*Task brief*: Your answer should be every line from the records that contains "shape".

Excerpts from a dataset
----

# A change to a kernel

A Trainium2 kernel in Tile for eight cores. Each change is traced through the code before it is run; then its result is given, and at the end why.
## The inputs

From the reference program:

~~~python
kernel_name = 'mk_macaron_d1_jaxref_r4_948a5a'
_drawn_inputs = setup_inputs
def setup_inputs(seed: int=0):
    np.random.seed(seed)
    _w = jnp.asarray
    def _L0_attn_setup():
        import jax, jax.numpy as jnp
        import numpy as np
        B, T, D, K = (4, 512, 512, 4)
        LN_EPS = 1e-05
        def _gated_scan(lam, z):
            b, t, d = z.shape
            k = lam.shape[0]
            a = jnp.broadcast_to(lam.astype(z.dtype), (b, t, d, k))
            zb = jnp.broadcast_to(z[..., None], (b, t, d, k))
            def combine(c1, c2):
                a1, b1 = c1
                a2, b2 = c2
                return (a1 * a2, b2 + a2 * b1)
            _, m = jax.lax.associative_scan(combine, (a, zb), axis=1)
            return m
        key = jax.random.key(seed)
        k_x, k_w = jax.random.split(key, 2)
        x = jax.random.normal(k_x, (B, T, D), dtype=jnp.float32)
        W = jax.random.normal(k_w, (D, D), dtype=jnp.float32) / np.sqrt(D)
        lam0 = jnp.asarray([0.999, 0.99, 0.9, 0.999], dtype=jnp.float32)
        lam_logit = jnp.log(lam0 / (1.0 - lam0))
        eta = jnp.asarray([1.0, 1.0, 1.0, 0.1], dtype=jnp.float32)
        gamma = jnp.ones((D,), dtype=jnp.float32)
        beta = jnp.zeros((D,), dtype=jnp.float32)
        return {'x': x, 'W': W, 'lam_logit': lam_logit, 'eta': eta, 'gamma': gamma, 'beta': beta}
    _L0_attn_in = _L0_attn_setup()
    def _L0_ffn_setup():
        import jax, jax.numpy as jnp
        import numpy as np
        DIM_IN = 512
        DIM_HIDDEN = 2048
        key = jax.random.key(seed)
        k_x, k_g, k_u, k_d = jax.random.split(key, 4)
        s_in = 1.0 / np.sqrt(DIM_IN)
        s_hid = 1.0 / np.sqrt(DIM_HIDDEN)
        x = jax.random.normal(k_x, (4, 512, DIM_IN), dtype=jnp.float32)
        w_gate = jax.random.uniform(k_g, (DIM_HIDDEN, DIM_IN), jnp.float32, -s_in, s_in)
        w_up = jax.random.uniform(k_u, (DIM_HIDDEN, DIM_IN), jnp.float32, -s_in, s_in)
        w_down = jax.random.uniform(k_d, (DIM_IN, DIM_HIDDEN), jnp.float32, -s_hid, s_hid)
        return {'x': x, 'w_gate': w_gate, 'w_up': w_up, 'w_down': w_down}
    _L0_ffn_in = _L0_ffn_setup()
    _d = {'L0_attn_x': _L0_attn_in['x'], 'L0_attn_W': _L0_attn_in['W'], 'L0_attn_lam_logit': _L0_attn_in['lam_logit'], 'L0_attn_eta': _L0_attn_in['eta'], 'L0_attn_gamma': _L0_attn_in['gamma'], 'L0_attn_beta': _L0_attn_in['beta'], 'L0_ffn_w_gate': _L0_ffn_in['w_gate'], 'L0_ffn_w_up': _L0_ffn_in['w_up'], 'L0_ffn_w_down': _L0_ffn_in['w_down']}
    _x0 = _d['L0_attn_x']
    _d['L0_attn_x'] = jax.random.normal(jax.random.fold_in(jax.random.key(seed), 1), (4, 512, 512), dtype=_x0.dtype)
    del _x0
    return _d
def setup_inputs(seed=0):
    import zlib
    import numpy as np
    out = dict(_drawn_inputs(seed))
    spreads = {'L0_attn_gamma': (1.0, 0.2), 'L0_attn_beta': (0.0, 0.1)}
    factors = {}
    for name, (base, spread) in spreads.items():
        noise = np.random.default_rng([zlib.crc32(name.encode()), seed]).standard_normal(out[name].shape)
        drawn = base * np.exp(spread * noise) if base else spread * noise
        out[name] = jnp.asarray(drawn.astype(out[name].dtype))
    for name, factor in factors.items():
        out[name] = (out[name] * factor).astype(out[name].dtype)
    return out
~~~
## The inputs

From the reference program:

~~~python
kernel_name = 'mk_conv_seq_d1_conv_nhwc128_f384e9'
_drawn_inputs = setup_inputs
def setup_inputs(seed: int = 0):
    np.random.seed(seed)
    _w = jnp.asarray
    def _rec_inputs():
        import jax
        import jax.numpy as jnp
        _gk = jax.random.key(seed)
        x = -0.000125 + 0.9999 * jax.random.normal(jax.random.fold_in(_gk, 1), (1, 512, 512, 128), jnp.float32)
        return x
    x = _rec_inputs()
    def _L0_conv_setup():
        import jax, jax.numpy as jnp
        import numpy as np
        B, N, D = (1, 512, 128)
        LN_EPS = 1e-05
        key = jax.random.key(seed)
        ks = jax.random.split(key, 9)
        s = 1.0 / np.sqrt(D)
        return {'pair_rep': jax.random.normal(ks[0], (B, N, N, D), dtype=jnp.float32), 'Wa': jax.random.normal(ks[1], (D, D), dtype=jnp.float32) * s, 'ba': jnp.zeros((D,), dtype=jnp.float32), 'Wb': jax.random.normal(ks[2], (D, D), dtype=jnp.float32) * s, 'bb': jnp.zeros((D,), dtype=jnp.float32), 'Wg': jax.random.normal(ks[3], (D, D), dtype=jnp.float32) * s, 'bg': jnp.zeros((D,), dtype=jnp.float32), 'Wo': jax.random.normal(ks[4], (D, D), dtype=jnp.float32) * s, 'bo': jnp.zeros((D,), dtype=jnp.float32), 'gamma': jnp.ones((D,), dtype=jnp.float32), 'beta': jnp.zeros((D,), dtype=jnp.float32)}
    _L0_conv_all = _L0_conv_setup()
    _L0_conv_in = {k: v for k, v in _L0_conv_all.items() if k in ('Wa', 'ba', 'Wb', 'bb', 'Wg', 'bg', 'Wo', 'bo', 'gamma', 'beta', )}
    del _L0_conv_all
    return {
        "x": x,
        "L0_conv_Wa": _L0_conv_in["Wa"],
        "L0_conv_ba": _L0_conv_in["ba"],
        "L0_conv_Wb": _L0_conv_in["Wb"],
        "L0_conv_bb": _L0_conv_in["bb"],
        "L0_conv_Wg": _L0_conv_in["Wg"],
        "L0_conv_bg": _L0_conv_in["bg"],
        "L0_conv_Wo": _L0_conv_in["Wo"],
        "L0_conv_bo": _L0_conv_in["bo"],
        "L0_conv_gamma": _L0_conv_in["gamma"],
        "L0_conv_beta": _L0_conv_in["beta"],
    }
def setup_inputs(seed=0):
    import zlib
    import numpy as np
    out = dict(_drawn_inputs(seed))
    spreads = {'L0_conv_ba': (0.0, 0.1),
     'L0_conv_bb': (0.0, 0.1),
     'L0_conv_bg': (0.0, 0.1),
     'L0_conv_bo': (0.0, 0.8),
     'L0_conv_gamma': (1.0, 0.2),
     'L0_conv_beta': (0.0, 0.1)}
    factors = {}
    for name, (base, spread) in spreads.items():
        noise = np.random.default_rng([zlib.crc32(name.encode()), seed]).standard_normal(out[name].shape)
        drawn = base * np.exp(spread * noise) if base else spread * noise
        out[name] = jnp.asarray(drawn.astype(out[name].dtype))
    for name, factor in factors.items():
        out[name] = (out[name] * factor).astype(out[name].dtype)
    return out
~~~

----

*Result of the exercise*:
            b, t, d = z.shape
            k = lam.shape[0]
        noise = np.random.default_rng([zlib.crc32(name.encode()), seed]).standard_normal(out[name].shape)
        noise = np.random.default_rng([zlib.crc32(name.encode()), seed]).standard_normal(out[name].shape)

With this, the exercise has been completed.